Thursday, September 10, 2015

Early Samurai


The early samurai were largely defined by the wilderness and perhaps most interestingly by the first people's of Japan. For Japan's rugged nearly impassible mountains were covered in primal forests that made in nearly impossible for the Imperial Court to finally take control over the whole of Japan. Their poorly trained army of conscripted peasants continued to loose battle after battle to the Emishi, the armies of hunter gatherers and agricultural people's who wouldn't bend to the Emperor's control. As the peasants died the amount of rice the Emperor could collect from them in taxes decreased. Realizing that he couldn't afford to continue to fight the way he was he tried starving the Emishi out, passing laws against trading with them, but smugglers earned too much money from their fine horses and other goods to stop. Finally in desperation he turned to the hunters within his territory. From the ranks of these people the Imperial Court considered primitive came the Samurai.

These early Samurai understood the mountains and wild places of Japan, they knew how to use bows, how to fight a guerrilla war. They were able to use this knowledge to help the Imperial Court take over the whole of Japan.



In early Japan these Samurai lived in the country, on the farms from which they collected their taxes (A thousand years after their formation the Shogunate would force them to live in cities where he could control them). Here they waged small wars with each other to conquer ever more land or settle innumerable disputes. These early samurai were more likely to fight with bows than swords. Japan is a mountainous uneven land, so rushing an enemy with a sword can be very difficult if not impossible.
Even duels between samurai often took place with both of them firing and dodging arrows.

In this world honor came from victory, indeed many of the early heroes of Japan can be said to have been very similar to later ninjas (and many samurai were ninjas, in fact there were classes which taught samurai how to sneak into buildings and rob them). A samurai might hide in an outhouse or a tree and assassinate their unsuspecting enemy. One of early Japan's greatest heroes, Yamato, finds victory against his enemies first by dressing as a woman and then killing the unprepared man. He then travels to the land of another enemy named Idzumo so he makes friends with him. 

So, having secretly made the wood of an oak-tree into a false sword and augustly girded it, he went with the bravo to bathe in the River Hi. Then, His Augustness Yamato-take getting out of the river first, and taking and girding on the sword that the Idzumo bravo bad taken off and laid down, said: " Let us exchange swords! " So afterward the Idzumo bravo, getting out of the river, girded on His Augustness Yamato-take's false sword. Hereupon His Augustness Yamato-take, suggested, saying: "Come on! let us cross swords." Then on drawing his sword, the Idzumo bravo could not draw the false sword. Forthwith His Augustness Yamato-take drew his sword and slew the lclzumo bravo. Then he sang augustly, saying: "Alas that the sword girded on the Idzumo bravo, and wound round with many a creeper, should have had no true blade!" So having thus extirpated the bravoes and made the land orderly.

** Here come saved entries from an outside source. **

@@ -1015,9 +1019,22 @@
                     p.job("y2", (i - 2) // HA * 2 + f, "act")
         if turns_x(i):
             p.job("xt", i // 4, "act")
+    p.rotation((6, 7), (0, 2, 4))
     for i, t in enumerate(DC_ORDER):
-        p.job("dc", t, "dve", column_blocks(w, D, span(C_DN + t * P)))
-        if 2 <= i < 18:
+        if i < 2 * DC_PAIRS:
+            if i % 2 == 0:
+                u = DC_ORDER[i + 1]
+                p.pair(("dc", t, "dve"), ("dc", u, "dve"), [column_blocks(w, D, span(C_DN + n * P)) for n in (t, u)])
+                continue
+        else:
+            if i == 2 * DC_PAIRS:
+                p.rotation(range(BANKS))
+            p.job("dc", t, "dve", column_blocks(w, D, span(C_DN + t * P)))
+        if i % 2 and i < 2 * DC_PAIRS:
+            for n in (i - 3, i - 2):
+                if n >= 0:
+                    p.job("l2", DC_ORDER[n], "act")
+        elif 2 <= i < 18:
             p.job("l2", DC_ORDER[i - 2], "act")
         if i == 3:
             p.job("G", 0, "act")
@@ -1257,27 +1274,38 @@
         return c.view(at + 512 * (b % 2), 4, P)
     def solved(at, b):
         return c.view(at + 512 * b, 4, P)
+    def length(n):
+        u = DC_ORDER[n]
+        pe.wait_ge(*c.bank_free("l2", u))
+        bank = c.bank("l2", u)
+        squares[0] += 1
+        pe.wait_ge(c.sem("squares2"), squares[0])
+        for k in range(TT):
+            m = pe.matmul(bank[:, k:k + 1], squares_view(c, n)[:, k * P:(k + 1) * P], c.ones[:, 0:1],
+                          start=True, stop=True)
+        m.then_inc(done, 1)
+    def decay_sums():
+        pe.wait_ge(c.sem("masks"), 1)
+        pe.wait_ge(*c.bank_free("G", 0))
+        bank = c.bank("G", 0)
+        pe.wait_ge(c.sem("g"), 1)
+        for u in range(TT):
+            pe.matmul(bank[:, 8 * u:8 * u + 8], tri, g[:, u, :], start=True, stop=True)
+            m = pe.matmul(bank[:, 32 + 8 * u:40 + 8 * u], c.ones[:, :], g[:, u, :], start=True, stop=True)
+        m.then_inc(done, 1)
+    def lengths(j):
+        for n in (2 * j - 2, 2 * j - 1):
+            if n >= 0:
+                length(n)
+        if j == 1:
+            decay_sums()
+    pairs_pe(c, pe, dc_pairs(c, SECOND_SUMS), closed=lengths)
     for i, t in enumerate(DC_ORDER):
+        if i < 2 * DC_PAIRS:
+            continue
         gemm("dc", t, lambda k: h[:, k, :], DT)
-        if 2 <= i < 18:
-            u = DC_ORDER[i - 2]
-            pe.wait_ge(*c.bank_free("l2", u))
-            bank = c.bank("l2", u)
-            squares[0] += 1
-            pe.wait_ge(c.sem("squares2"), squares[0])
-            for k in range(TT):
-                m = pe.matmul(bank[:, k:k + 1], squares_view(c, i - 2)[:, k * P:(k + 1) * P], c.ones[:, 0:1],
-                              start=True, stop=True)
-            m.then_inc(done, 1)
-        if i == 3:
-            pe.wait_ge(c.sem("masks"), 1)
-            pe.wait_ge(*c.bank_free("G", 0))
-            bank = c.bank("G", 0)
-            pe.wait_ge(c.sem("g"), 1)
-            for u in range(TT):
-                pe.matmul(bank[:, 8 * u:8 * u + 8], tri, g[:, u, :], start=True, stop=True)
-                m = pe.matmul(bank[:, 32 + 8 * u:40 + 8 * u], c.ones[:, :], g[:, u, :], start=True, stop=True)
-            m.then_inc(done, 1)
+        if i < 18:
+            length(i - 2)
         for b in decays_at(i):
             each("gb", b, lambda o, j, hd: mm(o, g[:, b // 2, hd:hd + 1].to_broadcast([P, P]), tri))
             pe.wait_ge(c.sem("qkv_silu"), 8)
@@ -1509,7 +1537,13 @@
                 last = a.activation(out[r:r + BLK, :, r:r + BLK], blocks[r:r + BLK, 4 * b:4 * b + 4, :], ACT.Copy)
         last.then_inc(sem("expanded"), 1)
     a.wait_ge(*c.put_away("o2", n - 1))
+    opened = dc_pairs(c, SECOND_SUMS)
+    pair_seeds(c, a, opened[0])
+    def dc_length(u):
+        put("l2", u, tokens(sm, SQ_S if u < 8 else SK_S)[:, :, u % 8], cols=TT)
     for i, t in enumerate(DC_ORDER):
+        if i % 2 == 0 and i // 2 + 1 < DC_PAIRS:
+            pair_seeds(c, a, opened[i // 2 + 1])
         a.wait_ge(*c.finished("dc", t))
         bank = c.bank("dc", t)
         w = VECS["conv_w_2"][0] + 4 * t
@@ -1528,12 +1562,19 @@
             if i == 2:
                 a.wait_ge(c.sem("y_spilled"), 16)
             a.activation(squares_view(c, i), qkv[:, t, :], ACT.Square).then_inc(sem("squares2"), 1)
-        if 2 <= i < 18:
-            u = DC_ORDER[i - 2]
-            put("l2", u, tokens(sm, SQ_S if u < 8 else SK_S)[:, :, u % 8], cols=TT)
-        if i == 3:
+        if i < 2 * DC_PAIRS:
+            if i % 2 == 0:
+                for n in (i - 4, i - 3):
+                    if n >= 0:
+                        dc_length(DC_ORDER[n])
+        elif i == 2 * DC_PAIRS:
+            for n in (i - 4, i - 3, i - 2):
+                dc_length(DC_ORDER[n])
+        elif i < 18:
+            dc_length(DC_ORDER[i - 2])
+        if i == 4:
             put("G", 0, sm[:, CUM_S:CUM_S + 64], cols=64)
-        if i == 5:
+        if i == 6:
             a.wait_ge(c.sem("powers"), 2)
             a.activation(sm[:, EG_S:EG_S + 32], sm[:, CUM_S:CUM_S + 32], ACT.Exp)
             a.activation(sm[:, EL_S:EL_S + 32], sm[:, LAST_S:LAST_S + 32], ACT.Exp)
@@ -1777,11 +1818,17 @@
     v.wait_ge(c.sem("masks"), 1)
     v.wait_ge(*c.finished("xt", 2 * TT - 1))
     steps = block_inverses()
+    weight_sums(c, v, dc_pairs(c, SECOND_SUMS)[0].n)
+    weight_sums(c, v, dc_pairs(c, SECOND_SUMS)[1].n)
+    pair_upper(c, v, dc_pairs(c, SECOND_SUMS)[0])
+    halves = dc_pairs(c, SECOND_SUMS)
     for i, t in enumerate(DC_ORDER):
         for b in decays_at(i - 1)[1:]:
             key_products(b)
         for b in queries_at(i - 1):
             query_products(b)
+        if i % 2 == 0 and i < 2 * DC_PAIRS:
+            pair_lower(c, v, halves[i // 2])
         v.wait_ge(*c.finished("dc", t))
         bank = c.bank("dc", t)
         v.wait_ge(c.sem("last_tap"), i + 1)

In addition many samurai could be likened to bandits, vikings, people who raided villages for money. They were often brutal and thuggish. This is clear in fairy tales which treated them as monsters, very much like an oni. They would attack poor travelers. In one tale a samurai demands that two craftsmen hand over everything they've saved over the course of years of work. When they refuse he kills one of them and chases the other for a ways. To a large extent this began to be the way many ordinary people viewed vagrant samurai, as bandits or simple thieves. They broke into people's homes, slaughtered merchants and peasants, and generally caused trouble.

In one story a young man's father is killed and his land taken in war. Deciding that it was beneath him to work and being a fearless warrior "he decided that he would feed himself through highway robbery. So he began to work in the Etschigo Mountains and soon became one fo the most feared predators there was. The mountains were full of other bandits but they knew that Jiraiya was indisputably the most daring and boldest of them all so they came to ask him to be their leader. Jiraiya agreed and soon became a bandit king without peer. After some time however he was not happy with his fate but lived with the hope that he would in time gain enough money to raise an army against his powerful enemy; the daimyo who had murdered his father."